Как правило, в таких гостиницах в партере были кофейни или ресторанчики. Следуя моде, идущей с Западной Европы, возникали также так называемые пансионаты, в которых как отдельные лица, так и целые семьи снимали меблированные покои на длительное время. Пансионаты были меньше отелей и занимали только один небольшой домик или один этаж дома. Отличались они от отелей специфическим домашним настроем. Жители пансионата пользовались совместным салоном и совместной столовой, это способствовало их сближению.
Репутация таких заведений была разнообразной. Одни из них содержались уважаемыми вдовами, и попасть в такой пансионат можно было только по соответствующей рекомендации. Иногда под видом пансионата прятались нелегальные публичные дома, а панянки, которые снимали отдельные покои, занимались проституцией.

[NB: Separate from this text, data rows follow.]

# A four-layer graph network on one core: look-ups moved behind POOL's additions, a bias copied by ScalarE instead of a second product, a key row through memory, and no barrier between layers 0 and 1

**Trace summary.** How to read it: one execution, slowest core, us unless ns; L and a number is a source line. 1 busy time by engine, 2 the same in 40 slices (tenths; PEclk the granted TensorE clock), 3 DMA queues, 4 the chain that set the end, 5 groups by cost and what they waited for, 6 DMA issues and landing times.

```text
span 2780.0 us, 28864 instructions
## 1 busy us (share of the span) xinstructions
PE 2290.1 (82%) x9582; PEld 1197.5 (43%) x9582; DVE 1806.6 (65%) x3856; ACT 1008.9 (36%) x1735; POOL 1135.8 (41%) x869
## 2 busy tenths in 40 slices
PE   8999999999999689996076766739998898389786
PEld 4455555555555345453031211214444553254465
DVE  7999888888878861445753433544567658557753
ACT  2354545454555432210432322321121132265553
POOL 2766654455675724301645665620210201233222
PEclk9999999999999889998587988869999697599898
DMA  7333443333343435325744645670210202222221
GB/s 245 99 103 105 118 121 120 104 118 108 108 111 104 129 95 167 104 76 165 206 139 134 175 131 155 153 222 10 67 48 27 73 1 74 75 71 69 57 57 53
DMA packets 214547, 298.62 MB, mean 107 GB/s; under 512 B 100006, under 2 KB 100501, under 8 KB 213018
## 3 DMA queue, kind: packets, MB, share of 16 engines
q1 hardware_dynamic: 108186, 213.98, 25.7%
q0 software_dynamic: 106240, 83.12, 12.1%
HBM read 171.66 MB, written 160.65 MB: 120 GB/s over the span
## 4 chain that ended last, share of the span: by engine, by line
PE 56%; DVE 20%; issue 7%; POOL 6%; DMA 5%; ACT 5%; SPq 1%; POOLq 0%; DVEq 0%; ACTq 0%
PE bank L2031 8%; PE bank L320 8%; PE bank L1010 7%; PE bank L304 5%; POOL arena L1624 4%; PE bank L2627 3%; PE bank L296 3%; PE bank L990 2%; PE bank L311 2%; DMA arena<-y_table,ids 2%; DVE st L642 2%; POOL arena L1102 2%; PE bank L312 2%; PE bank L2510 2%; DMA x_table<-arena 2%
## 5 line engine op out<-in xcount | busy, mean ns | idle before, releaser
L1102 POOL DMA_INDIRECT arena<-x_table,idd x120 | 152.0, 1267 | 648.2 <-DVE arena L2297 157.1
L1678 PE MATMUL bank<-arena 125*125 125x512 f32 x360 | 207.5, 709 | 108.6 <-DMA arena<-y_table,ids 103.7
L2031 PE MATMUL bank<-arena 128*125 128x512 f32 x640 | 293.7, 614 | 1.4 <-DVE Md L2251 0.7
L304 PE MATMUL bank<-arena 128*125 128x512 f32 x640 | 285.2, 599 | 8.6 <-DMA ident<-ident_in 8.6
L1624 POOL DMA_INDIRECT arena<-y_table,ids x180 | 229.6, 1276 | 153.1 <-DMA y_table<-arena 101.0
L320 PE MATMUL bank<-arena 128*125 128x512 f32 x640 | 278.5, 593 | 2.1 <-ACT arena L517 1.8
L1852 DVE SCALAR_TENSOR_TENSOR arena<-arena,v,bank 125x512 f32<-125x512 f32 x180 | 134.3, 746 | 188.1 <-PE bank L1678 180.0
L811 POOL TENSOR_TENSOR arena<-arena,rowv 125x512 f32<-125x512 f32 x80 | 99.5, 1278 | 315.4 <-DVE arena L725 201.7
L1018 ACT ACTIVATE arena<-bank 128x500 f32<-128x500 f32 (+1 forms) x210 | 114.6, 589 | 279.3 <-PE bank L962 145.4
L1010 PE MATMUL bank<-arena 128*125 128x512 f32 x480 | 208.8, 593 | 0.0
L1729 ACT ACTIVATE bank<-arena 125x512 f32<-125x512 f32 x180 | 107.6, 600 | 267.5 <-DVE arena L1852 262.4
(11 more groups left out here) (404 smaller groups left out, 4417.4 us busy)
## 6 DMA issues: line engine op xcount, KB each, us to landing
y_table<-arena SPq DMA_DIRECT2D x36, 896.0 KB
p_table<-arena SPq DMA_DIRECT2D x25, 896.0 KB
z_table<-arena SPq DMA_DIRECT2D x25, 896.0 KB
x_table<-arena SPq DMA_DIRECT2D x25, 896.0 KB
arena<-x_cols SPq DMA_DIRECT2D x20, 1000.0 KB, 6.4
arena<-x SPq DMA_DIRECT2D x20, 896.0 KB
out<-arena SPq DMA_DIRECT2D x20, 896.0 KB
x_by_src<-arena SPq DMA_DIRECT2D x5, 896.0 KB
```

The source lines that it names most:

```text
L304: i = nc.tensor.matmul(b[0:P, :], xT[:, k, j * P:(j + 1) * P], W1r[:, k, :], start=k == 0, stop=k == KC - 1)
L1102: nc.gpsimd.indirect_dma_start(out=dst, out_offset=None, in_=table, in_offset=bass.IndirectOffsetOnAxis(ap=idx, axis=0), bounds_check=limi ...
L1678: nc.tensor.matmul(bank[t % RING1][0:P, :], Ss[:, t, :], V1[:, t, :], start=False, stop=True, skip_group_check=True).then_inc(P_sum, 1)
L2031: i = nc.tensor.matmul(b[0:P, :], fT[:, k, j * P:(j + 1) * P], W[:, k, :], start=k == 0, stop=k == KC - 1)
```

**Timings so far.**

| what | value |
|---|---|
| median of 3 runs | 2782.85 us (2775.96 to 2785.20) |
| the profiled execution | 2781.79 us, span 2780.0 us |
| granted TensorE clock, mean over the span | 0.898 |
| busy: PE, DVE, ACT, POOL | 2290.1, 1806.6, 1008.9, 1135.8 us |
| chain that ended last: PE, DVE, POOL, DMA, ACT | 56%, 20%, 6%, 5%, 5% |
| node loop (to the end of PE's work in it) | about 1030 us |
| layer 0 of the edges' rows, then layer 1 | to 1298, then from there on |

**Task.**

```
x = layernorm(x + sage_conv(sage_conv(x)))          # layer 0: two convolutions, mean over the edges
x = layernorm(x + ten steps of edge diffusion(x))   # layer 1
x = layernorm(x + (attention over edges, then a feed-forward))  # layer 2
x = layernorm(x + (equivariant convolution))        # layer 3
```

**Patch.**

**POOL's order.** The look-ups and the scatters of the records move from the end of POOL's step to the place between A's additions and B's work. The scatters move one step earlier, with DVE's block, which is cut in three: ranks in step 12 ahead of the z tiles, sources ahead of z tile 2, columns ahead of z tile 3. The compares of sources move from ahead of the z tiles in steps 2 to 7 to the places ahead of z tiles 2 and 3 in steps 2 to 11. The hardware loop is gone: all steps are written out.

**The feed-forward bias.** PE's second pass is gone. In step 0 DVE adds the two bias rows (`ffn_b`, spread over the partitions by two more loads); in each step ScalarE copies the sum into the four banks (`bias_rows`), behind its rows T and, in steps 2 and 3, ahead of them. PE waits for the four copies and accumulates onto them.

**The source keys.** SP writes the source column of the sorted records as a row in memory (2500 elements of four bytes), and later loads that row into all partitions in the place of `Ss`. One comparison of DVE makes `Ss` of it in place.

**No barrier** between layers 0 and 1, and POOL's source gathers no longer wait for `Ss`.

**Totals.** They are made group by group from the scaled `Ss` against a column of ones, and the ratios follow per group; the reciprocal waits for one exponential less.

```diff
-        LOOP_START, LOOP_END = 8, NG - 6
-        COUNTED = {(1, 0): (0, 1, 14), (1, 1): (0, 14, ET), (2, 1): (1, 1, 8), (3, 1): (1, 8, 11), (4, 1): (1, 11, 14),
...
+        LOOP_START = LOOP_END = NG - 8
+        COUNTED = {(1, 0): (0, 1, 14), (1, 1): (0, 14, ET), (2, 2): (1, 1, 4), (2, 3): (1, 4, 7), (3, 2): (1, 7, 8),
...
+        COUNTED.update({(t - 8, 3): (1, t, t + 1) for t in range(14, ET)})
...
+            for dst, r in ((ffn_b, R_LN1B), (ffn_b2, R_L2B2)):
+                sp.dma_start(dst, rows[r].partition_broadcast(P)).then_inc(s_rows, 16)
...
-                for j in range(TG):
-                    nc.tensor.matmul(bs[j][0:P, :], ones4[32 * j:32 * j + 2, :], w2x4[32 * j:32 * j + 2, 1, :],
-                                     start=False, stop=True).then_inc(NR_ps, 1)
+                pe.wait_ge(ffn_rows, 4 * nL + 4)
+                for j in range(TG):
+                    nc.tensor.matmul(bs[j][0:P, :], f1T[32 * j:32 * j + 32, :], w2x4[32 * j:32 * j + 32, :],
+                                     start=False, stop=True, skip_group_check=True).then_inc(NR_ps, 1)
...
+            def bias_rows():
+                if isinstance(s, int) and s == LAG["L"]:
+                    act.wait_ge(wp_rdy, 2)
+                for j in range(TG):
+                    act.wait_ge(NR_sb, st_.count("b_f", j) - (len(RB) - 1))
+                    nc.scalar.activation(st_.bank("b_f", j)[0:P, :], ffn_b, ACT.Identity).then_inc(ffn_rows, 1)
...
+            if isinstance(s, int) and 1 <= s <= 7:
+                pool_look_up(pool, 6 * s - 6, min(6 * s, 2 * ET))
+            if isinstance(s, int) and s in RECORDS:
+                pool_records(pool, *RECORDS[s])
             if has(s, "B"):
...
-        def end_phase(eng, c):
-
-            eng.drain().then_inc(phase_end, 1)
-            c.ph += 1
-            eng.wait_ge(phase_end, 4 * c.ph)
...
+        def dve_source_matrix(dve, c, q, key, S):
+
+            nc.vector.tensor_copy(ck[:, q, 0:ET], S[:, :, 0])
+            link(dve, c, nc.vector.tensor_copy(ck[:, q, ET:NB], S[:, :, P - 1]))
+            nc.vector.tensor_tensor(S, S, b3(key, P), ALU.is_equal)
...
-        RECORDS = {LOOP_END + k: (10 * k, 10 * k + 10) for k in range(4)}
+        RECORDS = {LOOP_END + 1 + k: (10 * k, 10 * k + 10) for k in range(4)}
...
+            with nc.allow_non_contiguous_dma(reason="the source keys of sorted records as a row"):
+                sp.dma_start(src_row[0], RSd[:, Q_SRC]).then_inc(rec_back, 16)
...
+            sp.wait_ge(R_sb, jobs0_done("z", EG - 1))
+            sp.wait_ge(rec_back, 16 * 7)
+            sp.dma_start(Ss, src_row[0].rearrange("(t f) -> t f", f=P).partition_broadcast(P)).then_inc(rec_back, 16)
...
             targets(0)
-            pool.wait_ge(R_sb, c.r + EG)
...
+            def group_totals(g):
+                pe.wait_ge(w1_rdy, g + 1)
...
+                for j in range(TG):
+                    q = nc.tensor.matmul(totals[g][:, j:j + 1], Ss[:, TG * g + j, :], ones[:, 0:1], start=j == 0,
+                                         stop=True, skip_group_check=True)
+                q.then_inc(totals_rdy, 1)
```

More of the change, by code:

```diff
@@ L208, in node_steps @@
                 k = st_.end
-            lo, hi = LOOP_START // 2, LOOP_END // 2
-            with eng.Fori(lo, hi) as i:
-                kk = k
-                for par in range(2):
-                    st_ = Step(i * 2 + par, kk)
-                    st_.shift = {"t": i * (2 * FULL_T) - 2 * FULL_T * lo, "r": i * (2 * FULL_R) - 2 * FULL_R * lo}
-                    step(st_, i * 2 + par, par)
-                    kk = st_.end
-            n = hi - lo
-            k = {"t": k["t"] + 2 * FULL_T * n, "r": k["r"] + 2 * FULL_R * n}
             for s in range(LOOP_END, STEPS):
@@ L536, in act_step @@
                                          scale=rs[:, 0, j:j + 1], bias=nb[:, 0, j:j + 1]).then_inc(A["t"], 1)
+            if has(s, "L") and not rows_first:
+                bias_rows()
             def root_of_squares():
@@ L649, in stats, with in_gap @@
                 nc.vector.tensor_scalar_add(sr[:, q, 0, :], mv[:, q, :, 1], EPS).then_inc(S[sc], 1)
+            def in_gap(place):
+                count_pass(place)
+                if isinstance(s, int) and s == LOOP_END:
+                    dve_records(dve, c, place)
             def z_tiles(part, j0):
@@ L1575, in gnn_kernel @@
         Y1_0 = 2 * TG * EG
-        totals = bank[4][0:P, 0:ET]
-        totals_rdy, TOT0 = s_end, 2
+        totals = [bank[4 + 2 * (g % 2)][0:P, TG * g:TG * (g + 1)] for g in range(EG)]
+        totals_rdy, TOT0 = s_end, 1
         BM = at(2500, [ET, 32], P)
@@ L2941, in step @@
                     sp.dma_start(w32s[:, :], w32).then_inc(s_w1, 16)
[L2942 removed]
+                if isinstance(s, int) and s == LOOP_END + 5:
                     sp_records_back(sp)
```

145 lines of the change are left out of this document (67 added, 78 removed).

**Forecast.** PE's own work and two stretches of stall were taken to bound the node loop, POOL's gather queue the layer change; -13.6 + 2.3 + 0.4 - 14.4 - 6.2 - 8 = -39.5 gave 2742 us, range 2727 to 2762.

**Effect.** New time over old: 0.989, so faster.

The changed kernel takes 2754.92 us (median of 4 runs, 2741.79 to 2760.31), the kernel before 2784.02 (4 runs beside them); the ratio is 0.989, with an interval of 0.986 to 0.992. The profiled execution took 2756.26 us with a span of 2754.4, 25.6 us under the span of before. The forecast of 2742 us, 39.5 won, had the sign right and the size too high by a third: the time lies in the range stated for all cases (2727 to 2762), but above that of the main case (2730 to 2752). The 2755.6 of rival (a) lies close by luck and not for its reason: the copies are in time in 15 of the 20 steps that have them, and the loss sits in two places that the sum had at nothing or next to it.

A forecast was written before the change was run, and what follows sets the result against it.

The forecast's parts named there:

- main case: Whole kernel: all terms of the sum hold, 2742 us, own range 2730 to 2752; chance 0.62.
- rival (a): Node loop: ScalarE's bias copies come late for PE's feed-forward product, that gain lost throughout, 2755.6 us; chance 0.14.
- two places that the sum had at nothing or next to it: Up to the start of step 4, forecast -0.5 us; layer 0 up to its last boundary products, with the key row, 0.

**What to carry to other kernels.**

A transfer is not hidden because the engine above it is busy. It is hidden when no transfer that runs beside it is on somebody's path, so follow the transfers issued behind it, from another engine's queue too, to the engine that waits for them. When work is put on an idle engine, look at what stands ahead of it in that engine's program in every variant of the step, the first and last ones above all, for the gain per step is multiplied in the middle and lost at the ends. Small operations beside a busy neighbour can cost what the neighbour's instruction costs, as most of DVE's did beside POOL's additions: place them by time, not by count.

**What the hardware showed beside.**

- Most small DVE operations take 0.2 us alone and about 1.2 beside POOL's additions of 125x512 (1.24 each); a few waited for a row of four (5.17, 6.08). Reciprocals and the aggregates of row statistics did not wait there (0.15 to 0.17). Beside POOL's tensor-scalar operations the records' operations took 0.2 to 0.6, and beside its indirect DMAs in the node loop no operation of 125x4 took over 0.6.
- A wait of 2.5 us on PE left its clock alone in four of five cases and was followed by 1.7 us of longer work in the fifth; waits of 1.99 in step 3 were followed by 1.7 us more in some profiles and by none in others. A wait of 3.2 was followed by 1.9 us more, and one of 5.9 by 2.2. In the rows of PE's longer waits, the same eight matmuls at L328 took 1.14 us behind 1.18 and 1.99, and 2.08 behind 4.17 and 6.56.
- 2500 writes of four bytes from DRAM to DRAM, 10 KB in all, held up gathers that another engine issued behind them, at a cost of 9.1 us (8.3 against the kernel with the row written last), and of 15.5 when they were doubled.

Так же было и с гостиницами. Некоторые из них оказывались скрытыми публичными заведениями, где панянки легкого поведения или их клиенты снимали покои почасово.
Довольно много было небольших скромных гостиничек, предназначенных для средне состоятельных клиентов — разного рода коммивояжеров, людей интереса, прибывавших из провинции. Иногда гости снимали не весь покой, а только кровать в многоместных комнатах. Умывались в мисках, а в клозет выходили во двор. Были и гостинички, которые славились высоким общественным мнением, имели изысканную мебель.
В крупных львовских гостиницах, кроме ресторанов и кофеен, были также погребки и парикмахерские. Холлы и лестницы устилались коврами, а на стенах висели картины. Ясно, что в таких отелях существовали и соответствующие санитарные условия — ванные, души. Цены на такие покои были очень высокими. Недаром была популярной поговорка:
Три вещи съедают человека:Любовь, отель и аптека.
В одной веселой песенке поется об отеле, который не отличался чистотой. Но именно так выглядело большинство отелей во Львове, и только некоторые из них предоставлялись для того, чтобы принять порядочных клиентов. Чтобы приманить посетителей, при отелях открыты были кофейни и рестораны, которые имели преимущественно те же названия.
«Английский отель»
Первым львовским отелем после отеля в касино Гехта был отель «Под Римским Цезарем», расположенный на ул. Карла Людвика, 15, в трехэтажном доме, который в середине XVIII в. соорудил предприниматель Иоганн Прешель. Дом был собственностью кастеляна Юзефа Потоцкого. В 1800–1839 гг. дом занимала генеральная военная комендатура. После перестройки, которую совершил Вильгельм Шмидт, 1 ноября 1840 г. здесь вновь открылся отель, но он уже назывался «Английским». Открыл его предприниматель Феликс Ланге из Брно. Гостиница имела сто номеров. Годовой налог для города составлял 3200 золотых гульденов, а в 1865 г. — уже 9200.
В 1870 г. была попытка разработать проект нового «Английского» отеля, и состоялся даже конкурс, но в конце концов здание в 1888 г. разобрали, и новый отель «Английский» перебрался под номер 21, где до сих пор был отель «Под Белой Лошадью». А на том месте построили Галицкую сберегательную кассу (теперь это Музей этнографии), которая до сих пор существует в арендованном здании на углу Третьего Мая и Ягеллонского.